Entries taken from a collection
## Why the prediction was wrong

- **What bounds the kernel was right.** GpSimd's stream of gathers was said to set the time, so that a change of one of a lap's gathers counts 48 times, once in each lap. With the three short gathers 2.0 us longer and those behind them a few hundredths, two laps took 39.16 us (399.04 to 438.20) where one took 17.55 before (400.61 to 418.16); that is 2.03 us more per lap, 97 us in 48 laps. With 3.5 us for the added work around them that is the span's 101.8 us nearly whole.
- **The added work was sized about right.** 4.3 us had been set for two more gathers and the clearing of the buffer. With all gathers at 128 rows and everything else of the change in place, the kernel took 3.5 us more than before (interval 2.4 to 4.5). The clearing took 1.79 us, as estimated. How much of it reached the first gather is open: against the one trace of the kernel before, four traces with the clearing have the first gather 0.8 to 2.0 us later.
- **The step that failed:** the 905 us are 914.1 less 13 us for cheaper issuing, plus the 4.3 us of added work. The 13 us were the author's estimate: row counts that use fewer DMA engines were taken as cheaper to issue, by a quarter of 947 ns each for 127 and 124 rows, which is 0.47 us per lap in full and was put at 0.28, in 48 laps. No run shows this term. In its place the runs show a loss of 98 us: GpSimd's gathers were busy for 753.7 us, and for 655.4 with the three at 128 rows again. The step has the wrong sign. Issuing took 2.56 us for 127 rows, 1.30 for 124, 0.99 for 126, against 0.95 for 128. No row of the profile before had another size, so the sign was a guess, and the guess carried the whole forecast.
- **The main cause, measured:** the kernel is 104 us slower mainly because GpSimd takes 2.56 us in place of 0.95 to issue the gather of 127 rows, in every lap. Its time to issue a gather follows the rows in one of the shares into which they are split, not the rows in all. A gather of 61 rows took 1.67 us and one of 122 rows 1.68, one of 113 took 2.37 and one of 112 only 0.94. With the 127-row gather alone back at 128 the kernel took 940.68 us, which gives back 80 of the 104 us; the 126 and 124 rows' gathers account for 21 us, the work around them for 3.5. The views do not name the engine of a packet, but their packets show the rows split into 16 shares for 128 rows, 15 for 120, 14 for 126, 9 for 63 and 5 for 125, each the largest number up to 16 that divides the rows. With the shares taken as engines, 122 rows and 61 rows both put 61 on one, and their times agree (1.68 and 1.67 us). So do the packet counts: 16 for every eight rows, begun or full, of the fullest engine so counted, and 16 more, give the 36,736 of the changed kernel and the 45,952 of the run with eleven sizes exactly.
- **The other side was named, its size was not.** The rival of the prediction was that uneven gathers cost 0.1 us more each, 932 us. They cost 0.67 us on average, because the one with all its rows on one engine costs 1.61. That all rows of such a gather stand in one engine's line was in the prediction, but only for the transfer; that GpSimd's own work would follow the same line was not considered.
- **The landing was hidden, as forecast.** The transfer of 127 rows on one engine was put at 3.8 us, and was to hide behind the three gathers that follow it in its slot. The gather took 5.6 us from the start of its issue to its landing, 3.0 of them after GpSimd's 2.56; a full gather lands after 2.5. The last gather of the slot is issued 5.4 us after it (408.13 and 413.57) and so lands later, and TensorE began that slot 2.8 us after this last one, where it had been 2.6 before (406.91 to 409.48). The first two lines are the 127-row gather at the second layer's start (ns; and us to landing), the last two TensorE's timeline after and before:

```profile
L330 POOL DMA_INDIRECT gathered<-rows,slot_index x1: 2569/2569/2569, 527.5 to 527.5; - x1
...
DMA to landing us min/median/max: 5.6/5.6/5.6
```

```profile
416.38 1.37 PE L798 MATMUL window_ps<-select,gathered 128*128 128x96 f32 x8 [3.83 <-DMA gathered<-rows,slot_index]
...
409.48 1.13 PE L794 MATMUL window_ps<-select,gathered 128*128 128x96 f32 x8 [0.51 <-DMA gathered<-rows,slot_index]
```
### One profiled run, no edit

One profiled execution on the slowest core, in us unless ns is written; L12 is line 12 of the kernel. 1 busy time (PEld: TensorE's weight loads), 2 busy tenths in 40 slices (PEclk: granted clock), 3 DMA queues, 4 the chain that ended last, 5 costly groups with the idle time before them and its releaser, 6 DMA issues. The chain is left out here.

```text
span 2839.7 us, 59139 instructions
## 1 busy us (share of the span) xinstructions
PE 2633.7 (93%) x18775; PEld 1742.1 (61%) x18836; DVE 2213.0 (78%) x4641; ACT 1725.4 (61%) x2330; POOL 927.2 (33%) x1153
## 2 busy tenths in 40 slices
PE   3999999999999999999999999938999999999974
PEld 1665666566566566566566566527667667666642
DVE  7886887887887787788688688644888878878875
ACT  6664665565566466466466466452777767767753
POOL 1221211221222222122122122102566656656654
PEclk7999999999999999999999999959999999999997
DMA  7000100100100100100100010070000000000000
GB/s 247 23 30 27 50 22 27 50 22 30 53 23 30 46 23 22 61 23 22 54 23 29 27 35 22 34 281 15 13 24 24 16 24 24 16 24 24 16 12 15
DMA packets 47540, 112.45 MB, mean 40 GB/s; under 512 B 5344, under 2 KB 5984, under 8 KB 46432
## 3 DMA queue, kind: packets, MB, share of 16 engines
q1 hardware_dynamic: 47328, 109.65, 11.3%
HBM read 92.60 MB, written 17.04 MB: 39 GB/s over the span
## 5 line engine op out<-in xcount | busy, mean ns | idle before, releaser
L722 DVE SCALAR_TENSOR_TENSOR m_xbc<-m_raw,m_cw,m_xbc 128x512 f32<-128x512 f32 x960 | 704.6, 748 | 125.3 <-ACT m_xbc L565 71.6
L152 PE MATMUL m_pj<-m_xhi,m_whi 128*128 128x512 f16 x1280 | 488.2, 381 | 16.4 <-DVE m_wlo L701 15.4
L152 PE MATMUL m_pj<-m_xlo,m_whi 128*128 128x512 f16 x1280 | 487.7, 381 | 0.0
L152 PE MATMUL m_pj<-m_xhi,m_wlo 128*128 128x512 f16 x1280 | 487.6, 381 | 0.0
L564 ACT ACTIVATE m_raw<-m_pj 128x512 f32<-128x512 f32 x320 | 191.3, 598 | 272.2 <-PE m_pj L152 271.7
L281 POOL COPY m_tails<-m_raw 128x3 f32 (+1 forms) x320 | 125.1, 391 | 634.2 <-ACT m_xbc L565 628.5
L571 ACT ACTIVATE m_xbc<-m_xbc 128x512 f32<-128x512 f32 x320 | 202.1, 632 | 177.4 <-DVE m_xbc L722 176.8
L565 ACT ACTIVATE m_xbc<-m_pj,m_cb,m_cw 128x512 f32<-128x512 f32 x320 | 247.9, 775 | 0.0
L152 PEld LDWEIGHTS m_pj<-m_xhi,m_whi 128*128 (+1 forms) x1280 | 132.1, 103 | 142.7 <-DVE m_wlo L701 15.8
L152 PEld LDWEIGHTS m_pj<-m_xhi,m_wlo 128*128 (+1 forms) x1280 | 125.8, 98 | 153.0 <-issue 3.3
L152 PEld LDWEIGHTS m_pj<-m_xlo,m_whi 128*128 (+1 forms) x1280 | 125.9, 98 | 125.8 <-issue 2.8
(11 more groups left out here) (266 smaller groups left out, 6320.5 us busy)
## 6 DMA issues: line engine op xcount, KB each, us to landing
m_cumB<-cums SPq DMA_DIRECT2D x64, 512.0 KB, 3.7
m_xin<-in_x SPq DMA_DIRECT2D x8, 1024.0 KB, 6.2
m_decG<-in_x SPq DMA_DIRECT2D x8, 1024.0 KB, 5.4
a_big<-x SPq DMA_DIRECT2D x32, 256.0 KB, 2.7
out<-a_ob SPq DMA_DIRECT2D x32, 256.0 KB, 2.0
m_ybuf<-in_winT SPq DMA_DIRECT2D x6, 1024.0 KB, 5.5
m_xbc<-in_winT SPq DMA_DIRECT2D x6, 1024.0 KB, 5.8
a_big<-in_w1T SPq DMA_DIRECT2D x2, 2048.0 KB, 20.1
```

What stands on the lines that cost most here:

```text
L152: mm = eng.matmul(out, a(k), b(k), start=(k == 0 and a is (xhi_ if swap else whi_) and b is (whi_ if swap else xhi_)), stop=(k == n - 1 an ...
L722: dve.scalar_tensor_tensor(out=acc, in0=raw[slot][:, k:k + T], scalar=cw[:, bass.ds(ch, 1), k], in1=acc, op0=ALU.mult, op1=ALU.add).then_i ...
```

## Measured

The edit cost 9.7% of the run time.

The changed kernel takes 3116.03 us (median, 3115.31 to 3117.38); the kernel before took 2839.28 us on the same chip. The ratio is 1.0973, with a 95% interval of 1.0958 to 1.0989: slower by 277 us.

> [Description of the task]: State the number of lines in the data above that include the word "POOL", leaving out any other words.

> [Solution to the exercise]: 4